▶ [TASK TO COMPLETE] Transcribe the listing from its top line through the line with "3.6% less time.". Keep it exact, both ends included, and add nothing.

▶ [RECORDS PROVIDED]
::::::::

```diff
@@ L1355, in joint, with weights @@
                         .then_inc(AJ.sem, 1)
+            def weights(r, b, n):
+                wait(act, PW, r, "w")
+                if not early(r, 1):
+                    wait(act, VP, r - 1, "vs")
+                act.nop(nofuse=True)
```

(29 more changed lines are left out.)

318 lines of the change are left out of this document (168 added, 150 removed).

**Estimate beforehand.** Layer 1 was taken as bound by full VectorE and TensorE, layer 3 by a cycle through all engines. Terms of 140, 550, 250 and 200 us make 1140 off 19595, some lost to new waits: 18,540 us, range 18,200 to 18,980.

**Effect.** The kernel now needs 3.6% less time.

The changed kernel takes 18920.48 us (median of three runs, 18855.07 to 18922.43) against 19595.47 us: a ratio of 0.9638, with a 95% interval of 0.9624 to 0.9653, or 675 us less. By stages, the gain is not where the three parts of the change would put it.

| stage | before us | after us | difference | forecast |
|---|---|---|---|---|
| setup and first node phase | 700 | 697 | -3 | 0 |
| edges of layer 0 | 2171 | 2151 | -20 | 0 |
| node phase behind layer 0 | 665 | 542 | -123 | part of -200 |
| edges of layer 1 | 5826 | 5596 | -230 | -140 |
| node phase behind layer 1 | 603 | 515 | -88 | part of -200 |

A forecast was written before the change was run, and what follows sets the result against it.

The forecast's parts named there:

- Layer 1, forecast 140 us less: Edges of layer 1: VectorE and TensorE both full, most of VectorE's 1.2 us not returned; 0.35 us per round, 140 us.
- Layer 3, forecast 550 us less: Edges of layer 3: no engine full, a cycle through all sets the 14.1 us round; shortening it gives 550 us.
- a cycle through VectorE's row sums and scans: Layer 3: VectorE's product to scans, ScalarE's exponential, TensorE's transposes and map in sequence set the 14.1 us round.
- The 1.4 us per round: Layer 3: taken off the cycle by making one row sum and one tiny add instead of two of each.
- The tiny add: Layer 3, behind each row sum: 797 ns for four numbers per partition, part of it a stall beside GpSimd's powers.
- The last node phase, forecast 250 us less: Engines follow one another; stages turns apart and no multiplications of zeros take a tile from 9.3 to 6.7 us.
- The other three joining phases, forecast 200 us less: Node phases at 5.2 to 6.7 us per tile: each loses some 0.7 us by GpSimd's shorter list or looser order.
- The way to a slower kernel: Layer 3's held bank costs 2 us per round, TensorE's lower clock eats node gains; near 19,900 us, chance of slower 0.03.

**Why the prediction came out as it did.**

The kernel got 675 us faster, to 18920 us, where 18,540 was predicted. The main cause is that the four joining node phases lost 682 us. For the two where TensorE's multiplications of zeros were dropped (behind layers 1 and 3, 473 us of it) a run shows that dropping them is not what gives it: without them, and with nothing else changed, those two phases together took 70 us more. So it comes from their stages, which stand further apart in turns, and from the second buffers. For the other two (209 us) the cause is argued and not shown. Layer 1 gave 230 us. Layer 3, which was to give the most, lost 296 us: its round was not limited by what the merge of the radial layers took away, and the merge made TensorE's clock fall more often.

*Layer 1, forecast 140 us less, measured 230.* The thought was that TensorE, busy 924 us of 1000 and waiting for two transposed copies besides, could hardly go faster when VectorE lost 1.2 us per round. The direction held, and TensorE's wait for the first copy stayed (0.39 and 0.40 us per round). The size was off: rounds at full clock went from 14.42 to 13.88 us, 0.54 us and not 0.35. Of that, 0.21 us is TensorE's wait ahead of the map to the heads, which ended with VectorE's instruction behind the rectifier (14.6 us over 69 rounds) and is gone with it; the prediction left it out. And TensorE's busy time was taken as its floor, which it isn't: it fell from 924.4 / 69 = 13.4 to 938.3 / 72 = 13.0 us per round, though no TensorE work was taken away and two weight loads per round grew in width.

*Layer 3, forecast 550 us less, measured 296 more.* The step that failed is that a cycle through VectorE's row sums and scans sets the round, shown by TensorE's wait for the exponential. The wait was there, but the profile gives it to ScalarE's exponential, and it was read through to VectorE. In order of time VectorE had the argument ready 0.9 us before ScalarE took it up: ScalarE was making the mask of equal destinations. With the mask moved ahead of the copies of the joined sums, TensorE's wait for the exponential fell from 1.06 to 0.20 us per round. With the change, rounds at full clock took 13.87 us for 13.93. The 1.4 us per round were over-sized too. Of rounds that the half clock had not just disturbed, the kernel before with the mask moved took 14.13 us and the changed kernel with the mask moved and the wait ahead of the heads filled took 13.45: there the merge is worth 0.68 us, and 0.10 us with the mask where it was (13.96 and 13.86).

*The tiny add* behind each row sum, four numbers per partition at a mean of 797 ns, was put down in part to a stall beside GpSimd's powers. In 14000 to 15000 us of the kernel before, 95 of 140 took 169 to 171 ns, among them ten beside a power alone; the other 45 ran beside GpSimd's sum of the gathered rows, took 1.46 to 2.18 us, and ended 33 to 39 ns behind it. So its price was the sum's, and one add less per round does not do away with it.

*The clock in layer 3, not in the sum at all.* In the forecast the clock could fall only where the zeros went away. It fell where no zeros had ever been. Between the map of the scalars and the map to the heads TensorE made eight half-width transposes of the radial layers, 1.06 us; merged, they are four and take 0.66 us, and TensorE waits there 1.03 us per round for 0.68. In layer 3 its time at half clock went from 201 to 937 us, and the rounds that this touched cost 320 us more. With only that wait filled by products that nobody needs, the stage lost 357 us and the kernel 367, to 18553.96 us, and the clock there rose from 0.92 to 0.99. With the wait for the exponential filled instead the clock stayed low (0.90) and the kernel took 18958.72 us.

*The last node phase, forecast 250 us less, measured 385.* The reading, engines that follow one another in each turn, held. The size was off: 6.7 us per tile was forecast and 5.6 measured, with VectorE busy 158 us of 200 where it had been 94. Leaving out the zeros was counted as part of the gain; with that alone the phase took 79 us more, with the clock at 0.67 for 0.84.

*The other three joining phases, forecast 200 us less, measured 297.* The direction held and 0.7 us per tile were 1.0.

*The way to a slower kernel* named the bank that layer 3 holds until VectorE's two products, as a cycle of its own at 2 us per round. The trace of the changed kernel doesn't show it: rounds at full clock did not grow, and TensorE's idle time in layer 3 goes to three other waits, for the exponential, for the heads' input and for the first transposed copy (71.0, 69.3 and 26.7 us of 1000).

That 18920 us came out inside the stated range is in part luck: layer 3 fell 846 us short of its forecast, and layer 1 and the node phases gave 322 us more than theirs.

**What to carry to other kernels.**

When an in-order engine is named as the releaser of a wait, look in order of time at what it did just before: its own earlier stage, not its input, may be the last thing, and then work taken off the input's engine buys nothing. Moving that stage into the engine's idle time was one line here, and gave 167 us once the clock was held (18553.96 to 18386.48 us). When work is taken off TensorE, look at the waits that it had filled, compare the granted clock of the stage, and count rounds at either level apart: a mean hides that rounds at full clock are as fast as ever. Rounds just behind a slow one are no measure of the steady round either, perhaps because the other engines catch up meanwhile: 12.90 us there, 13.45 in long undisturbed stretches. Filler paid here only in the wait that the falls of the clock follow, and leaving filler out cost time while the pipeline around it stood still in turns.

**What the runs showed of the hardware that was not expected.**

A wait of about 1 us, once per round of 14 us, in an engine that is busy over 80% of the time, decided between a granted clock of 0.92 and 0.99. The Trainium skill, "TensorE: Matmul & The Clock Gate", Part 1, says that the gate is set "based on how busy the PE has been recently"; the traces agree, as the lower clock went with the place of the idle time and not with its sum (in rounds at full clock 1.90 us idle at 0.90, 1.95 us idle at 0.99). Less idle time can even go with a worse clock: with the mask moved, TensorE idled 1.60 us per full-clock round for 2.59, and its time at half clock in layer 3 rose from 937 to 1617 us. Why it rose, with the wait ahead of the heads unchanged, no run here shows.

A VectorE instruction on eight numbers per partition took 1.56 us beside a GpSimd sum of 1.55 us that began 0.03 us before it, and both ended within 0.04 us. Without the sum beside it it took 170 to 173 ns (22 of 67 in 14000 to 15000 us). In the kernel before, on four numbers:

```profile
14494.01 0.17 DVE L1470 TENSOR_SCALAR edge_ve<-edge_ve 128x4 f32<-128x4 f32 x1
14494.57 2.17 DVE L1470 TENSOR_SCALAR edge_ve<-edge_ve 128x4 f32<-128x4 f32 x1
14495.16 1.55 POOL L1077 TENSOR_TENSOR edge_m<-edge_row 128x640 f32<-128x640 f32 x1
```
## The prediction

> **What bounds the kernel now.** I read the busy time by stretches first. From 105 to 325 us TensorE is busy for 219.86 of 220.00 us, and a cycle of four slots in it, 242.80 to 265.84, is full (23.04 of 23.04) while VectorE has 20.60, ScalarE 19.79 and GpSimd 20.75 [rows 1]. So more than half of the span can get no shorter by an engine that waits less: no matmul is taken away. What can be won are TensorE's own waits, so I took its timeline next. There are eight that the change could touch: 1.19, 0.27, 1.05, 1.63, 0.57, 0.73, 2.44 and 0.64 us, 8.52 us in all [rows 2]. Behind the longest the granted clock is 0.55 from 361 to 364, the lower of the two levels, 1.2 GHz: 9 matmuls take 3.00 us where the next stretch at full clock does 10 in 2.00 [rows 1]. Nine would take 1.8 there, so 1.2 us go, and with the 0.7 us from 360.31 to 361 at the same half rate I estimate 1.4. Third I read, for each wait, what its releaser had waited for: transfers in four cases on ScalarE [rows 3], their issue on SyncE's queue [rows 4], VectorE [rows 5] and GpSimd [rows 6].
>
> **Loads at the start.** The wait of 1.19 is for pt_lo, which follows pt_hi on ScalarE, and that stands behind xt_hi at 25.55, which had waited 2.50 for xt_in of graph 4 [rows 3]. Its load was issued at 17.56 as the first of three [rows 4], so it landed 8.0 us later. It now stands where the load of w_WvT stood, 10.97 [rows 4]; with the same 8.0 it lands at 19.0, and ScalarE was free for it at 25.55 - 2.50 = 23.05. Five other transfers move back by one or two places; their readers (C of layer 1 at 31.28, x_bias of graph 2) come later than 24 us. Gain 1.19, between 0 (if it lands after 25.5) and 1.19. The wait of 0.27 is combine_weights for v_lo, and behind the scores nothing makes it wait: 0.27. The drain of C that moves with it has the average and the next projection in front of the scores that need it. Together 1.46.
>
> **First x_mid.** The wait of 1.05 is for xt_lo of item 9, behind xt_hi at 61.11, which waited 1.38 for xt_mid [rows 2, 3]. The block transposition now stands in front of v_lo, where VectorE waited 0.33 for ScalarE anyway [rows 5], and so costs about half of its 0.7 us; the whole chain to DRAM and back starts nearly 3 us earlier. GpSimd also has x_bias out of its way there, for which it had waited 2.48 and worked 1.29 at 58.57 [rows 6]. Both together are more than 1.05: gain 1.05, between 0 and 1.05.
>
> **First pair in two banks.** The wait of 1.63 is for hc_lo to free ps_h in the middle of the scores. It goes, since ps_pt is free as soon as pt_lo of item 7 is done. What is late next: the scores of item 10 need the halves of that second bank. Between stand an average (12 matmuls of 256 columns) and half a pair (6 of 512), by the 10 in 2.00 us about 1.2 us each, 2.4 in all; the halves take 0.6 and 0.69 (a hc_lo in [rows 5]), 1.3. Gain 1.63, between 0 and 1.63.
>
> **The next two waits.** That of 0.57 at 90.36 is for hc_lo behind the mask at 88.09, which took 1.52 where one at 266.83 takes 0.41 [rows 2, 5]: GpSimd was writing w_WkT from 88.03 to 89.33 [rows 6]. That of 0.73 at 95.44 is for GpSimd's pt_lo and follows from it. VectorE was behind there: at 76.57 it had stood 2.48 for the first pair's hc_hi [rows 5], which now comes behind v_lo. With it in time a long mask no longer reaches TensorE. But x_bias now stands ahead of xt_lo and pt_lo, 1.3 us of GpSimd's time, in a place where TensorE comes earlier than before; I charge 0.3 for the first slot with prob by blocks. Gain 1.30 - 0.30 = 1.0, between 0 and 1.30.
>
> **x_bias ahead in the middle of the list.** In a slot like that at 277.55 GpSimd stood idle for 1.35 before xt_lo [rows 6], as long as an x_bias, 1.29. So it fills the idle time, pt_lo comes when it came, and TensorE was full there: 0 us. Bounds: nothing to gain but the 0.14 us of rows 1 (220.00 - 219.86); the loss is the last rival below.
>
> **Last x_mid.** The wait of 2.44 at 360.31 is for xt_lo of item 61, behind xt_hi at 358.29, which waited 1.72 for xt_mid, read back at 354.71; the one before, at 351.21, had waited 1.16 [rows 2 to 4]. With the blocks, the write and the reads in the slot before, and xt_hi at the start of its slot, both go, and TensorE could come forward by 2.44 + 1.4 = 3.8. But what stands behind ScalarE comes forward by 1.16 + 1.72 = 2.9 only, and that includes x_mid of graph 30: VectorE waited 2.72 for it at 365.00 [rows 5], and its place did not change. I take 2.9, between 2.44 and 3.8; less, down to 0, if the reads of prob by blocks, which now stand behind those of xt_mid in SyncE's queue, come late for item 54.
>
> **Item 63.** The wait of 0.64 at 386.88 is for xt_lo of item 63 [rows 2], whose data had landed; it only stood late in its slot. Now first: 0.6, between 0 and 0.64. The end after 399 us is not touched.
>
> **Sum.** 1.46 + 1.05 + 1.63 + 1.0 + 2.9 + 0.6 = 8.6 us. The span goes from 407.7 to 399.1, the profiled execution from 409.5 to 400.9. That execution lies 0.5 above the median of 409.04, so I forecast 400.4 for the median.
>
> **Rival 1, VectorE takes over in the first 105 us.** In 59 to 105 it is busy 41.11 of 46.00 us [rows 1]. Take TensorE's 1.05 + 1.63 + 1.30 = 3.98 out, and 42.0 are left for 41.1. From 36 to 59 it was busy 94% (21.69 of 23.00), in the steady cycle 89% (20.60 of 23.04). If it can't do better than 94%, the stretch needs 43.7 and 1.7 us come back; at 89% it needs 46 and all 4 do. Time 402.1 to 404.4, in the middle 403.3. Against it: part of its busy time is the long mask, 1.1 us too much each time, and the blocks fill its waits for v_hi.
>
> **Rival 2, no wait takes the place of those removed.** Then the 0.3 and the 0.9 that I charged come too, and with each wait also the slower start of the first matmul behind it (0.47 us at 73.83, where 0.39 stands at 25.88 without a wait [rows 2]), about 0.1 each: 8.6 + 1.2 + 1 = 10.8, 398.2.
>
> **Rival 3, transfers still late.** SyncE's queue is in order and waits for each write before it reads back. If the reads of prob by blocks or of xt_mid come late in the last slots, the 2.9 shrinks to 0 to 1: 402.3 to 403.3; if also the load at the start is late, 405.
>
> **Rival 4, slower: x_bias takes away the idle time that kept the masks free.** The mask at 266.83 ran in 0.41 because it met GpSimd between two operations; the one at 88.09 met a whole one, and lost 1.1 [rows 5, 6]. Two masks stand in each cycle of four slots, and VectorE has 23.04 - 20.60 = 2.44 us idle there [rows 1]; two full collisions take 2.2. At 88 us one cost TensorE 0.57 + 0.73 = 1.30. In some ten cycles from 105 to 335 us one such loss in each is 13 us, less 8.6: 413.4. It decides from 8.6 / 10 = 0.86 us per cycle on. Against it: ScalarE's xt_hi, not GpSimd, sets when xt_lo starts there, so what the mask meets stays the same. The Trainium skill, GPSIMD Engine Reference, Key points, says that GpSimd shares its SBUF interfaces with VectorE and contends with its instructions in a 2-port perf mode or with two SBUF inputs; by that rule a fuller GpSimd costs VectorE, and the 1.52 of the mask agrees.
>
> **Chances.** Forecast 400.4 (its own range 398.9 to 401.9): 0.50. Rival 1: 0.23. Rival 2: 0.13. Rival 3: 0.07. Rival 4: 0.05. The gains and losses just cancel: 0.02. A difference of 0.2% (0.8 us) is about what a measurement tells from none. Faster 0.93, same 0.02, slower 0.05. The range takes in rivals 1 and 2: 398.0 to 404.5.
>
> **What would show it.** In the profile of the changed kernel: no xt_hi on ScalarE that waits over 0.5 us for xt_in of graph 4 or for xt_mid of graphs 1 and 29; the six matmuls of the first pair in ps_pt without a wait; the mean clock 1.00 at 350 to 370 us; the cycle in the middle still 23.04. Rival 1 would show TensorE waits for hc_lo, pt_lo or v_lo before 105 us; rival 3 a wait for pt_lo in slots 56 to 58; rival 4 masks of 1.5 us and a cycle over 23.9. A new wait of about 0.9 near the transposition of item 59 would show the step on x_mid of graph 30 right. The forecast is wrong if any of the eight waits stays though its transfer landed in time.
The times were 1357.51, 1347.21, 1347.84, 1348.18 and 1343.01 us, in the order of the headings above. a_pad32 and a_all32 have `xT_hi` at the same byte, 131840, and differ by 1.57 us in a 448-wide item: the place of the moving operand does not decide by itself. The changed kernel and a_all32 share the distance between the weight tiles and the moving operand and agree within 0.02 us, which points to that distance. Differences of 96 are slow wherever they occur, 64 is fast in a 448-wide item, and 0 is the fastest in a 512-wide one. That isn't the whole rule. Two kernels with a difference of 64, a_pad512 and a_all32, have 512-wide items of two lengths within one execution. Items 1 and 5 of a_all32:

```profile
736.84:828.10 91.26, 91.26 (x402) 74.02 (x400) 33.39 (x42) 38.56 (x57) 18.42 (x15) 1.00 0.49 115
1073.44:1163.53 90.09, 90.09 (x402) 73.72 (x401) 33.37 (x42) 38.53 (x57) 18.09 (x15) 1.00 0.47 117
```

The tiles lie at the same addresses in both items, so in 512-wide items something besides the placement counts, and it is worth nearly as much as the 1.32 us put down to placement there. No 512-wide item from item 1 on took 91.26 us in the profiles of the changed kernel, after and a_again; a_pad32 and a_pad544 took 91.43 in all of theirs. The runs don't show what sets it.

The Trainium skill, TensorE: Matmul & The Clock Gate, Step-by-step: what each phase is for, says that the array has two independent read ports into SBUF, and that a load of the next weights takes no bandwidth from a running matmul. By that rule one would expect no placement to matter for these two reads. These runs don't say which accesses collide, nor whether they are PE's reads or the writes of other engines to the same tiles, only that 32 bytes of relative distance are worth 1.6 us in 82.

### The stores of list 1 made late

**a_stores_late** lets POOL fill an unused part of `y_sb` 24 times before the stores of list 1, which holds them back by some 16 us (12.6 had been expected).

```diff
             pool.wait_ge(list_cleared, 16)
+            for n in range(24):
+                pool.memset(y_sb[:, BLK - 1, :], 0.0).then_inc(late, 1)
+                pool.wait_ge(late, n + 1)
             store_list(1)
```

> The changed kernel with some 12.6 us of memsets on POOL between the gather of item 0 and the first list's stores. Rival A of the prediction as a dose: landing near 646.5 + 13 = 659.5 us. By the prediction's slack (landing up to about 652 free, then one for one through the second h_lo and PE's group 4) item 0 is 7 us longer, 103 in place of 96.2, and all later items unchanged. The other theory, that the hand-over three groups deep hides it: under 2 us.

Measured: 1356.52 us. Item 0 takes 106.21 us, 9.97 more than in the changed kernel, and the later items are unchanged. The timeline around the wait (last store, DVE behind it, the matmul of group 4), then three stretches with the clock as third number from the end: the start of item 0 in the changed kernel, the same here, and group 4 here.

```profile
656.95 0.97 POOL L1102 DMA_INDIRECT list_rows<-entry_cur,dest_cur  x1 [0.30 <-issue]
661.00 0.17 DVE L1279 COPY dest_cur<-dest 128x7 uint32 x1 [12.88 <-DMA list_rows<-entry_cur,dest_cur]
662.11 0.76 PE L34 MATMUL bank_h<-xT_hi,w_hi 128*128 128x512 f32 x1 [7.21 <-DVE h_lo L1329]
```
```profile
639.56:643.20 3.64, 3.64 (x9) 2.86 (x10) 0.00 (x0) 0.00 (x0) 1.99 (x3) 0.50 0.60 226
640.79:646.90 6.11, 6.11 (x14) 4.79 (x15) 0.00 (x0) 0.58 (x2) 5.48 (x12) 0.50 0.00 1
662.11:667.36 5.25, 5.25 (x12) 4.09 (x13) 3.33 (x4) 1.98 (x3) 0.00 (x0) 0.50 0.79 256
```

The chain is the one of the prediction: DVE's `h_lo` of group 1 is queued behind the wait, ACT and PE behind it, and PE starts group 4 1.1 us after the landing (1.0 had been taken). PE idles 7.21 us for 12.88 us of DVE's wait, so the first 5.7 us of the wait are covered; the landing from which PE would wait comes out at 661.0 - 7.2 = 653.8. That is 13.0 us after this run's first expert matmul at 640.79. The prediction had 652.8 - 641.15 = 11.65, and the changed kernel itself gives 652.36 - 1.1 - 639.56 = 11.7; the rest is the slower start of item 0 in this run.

::::::::

▶ [TASK RESULT]
```diff
@@ L1355, in joint, with weights @@
                         .then_inc(AJ.sem, 1)
+            def weights(r, b, n):
+                wait(act, PW, r, "w")
+                if not early(r, 1):
+                    wait(act, VP, r - 1, "vs")
+                act.nop(nofuse=True)
```

(29 more changed lines are left out.)

318 lines of the change are left out of this document (168 added, 150 removed).

**Estimate beforehand.** Layer 1 was taken as bound by full VectorE and TensorE, layer 3 by a cycle through all engines. Terms of 140, 550, 250 and 200 us make 1140 off 19595, some lost to new waits: 18,540 us, range 18,200 to 18,980.

**Effect.** The kernel now needs 3.6% less time.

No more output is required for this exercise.